Houses in that $250,000 to $300,000 range is still the sweet spot. The couple said they watched some already come and go, in just a day. 

They chose to move back to The Dalles to be close to Stuart’s mother. 

On Tuesday, they had toured two homes, the last just down the street from his mom’s place on west 21st Street in The Dalles. 

The price: $325,000 for 1,755 square feet, three bedrooms, two bathrooms.

The Reitz’ circumstances square with market statistics.

There are just 63 homes on the market in our area - while not at its lowest point - it is close. That figure includes pending sales.  Meanwhile, sales of homes are up 12 percent in Wasco County, and prices have jumped 5 percent to an average cost of $251,103, according to Windermere Columbia River Gorge Market Trend report.

“It’s still healthy,” said Connie Thomasian, Realtor with Windermere Real Estate. “People are still looking and buying.”

Thomasian said a recent listing of hers sold the first day and received a back-up offer.
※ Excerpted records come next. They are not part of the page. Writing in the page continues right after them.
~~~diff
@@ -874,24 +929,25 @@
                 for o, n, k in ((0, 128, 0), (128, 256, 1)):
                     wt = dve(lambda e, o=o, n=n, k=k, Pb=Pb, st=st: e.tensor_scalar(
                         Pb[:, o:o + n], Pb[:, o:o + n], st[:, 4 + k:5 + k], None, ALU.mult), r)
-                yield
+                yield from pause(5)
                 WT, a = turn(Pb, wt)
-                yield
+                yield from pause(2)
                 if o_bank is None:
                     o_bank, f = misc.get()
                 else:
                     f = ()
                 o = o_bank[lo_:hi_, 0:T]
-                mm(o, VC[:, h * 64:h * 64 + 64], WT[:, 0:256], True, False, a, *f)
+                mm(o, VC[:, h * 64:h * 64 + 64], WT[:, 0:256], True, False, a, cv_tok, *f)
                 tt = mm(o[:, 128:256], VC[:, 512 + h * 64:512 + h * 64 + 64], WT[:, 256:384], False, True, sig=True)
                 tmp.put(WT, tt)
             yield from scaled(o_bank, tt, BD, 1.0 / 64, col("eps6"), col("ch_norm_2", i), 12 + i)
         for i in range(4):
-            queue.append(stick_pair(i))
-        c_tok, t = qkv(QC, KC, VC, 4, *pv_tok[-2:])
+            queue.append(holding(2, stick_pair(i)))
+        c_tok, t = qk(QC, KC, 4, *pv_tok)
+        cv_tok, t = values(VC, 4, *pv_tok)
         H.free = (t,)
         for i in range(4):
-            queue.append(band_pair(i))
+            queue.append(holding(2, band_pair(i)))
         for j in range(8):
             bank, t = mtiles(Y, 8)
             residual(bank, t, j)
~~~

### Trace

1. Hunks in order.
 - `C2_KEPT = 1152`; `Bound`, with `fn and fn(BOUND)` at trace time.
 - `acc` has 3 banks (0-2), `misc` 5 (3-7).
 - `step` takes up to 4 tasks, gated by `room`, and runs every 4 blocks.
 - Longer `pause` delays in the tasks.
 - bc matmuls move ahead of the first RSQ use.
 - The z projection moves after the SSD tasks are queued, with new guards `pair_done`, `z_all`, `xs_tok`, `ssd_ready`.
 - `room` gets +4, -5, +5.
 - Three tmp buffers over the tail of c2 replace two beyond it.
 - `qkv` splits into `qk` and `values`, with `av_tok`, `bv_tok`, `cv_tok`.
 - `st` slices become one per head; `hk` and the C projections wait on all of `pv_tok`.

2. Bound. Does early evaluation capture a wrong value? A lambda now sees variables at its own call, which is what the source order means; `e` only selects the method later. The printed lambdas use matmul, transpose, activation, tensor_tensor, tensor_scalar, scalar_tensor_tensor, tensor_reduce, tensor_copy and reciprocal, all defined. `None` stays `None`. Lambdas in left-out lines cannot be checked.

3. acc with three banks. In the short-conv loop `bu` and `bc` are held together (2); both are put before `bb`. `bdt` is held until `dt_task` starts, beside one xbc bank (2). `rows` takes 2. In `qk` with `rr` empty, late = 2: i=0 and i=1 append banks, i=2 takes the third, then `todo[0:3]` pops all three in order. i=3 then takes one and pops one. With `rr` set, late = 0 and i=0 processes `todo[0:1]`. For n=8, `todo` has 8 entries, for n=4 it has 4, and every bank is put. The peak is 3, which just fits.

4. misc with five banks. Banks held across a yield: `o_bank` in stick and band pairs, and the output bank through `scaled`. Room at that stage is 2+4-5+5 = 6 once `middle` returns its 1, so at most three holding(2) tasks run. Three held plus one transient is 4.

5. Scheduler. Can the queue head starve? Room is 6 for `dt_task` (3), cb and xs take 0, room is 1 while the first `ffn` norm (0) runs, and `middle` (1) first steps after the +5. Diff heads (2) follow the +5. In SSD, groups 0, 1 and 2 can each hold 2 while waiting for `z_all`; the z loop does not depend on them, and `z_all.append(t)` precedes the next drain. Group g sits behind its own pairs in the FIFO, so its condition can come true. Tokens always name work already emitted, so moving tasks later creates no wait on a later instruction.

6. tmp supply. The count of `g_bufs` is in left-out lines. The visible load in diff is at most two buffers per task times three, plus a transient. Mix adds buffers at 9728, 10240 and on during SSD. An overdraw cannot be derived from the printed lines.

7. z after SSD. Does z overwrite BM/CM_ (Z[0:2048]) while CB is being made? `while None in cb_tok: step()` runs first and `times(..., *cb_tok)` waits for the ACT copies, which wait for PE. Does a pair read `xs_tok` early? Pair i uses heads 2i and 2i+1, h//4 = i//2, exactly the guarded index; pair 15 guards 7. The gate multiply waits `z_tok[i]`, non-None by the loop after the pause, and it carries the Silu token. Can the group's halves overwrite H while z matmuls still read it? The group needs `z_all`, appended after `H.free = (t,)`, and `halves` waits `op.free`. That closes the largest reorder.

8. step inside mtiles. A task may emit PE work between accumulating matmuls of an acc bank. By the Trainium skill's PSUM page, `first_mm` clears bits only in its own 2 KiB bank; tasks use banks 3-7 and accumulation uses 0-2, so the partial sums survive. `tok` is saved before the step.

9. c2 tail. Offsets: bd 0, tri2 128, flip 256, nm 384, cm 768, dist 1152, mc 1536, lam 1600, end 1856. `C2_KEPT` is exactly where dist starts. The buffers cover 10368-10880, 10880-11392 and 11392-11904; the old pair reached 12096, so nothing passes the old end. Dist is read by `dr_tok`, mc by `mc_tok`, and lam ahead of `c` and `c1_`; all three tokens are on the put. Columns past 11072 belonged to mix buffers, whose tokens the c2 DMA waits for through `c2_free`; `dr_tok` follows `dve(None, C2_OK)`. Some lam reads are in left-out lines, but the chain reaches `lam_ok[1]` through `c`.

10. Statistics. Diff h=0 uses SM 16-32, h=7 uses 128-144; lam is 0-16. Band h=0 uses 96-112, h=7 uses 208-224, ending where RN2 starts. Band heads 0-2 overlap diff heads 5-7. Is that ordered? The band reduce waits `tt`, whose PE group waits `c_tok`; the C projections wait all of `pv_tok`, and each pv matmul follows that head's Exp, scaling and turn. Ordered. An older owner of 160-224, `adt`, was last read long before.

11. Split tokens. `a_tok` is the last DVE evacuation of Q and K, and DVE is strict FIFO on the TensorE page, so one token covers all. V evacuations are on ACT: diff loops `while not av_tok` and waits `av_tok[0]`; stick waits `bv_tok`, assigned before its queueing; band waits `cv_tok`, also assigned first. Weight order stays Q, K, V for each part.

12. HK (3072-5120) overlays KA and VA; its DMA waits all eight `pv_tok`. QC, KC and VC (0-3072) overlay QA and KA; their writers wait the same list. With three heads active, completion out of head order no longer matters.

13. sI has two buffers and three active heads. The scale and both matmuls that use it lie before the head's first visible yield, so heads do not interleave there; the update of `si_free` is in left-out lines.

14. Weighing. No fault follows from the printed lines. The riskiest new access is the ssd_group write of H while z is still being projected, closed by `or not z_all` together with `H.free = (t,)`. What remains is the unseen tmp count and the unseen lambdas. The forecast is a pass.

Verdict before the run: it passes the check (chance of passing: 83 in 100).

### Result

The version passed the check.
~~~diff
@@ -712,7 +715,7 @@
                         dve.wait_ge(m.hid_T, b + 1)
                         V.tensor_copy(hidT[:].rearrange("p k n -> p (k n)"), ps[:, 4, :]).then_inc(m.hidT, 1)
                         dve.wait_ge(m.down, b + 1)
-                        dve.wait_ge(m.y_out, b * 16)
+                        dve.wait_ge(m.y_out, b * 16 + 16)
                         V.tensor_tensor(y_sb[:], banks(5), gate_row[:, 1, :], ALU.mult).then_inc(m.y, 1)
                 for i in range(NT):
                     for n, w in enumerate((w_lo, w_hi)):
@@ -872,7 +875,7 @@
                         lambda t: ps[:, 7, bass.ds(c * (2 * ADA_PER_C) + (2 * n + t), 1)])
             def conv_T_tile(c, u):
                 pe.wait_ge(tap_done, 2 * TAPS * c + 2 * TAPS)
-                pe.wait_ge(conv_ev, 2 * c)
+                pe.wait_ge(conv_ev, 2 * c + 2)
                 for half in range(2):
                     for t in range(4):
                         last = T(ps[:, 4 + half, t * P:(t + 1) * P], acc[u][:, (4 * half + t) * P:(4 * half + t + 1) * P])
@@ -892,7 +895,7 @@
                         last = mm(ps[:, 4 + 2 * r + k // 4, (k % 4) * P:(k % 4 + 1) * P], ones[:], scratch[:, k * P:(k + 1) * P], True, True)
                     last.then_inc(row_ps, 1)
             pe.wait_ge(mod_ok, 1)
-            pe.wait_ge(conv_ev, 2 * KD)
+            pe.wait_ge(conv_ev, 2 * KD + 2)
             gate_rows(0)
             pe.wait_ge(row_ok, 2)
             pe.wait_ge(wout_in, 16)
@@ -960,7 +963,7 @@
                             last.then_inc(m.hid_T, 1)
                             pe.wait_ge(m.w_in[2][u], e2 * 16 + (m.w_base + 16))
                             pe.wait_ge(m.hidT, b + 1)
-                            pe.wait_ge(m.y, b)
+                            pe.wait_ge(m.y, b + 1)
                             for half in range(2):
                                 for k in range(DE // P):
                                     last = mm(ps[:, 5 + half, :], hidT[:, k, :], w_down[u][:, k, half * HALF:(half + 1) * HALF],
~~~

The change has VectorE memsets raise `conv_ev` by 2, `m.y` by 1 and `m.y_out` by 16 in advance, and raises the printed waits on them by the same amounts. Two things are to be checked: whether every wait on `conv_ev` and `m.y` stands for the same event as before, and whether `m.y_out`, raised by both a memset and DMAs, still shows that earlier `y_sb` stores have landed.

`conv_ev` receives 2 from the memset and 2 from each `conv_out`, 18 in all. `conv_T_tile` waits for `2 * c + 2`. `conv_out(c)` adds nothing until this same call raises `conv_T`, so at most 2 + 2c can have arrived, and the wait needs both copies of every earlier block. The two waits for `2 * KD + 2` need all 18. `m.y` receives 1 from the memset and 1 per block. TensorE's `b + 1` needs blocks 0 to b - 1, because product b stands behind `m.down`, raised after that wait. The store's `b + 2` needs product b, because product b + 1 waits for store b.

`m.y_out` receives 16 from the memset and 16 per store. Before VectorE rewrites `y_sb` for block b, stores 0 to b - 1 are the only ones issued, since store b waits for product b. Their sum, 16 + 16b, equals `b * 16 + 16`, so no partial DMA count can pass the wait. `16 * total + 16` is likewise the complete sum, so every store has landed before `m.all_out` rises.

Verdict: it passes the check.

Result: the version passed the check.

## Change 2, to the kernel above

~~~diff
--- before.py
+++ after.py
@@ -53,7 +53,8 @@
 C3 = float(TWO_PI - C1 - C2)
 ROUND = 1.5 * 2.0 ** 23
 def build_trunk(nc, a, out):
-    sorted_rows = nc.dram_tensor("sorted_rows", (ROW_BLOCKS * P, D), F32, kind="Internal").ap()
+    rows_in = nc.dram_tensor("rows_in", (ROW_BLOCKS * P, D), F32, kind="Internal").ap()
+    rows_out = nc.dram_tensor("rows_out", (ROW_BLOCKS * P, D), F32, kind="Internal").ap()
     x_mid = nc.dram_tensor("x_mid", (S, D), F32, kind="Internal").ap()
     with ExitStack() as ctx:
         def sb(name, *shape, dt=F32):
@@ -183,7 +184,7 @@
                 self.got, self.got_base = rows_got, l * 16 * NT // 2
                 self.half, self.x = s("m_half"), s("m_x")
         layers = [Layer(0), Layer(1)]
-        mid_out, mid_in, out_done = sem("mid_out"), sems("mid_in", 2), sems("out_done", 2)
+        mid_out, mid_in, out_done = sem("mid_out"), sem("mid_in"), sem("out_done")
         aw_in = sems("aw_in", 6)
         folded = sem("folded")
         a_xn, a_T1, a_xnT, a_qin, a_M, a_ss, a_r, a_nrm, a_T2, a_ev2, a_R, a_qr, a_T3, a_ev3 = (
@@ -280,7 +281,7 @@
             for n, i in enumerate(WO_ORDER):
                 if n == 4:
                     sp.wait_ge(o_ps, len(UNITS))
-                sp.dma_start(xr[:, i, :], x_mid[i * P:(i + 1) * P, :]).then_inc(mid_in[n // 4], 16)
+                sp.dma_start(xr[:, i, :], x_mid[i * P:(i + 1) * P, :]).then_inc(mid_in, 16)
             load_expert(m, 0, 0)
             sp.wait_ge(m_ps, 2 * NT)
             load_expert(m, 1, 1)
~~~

Others have been bid up by $5,000. She even had a home go for $1.3 million in Hood River.

Realtor Becky Schertenlieb with Columbia Gorge Real Estate is seeing similar behavior in the market.  

“We still have a strong seller's market although inventory is increasing and could tip the scale as we progress into the summer months,” she said. “At this time buyer activity is still strong and homes within the limit that will finance are pending within days of listing sometimes with multiple offers.”

Windermere Chief Economist Matthew Gardner, who studies Oregon and Southwest Washington real estate trends, wrote that, “Klickitat County led the market with the strongest annual price growth during the first quarter of 2020. Homes there sold for 34.8% more than a year ago.”

Generally, “annual price growth has picked back up after having slowed somewhat in the middle of last year. The takeaway... is that prices grew year-over-year, but I expect to see volatility for the next two quarters until the market completely recovers from COVID-19,” he wrote in the Gardner Report.

Thomasian said Windermere was sticking to strict guidelines to prevent the spread of the virus, noting Realtors are not meeting clients in their offices. Home tours are finished with Realtors wiping all knobs, handles and surfaces with chlorine wipes after clients have completed the home tour. 

Schertenlieb said she was taking similar precautions. 

And Realtors are getting tricky. Thomasian recently had a sale on a high-end home thanks to video.

“Their Realtor used Skype to give the client a virtual walk through of the home,” she said. The client was in Idaho and bought based on the tour.

Thirty- and 15-year mortgage rates are favorable for buyers, ranging between 3 percent and 3.8 percent, based on online offers found Tuesday at Bank of the West. 

Lending institutions have tightened a bit elsewhere, Thomasian said, noting qualifying credit scores jumped from 650 to 680 during the middle of one house deal, which killed it.

Looking west, first quarter sales of 2020 in Hood River County were up 63 percent when compared to the same time period in the previous year, according to the Gardner Report. 

“The gorge is a bubble,” Thomasian said. “You have to watch Hood River - whatever happens there will come this way good or bad.”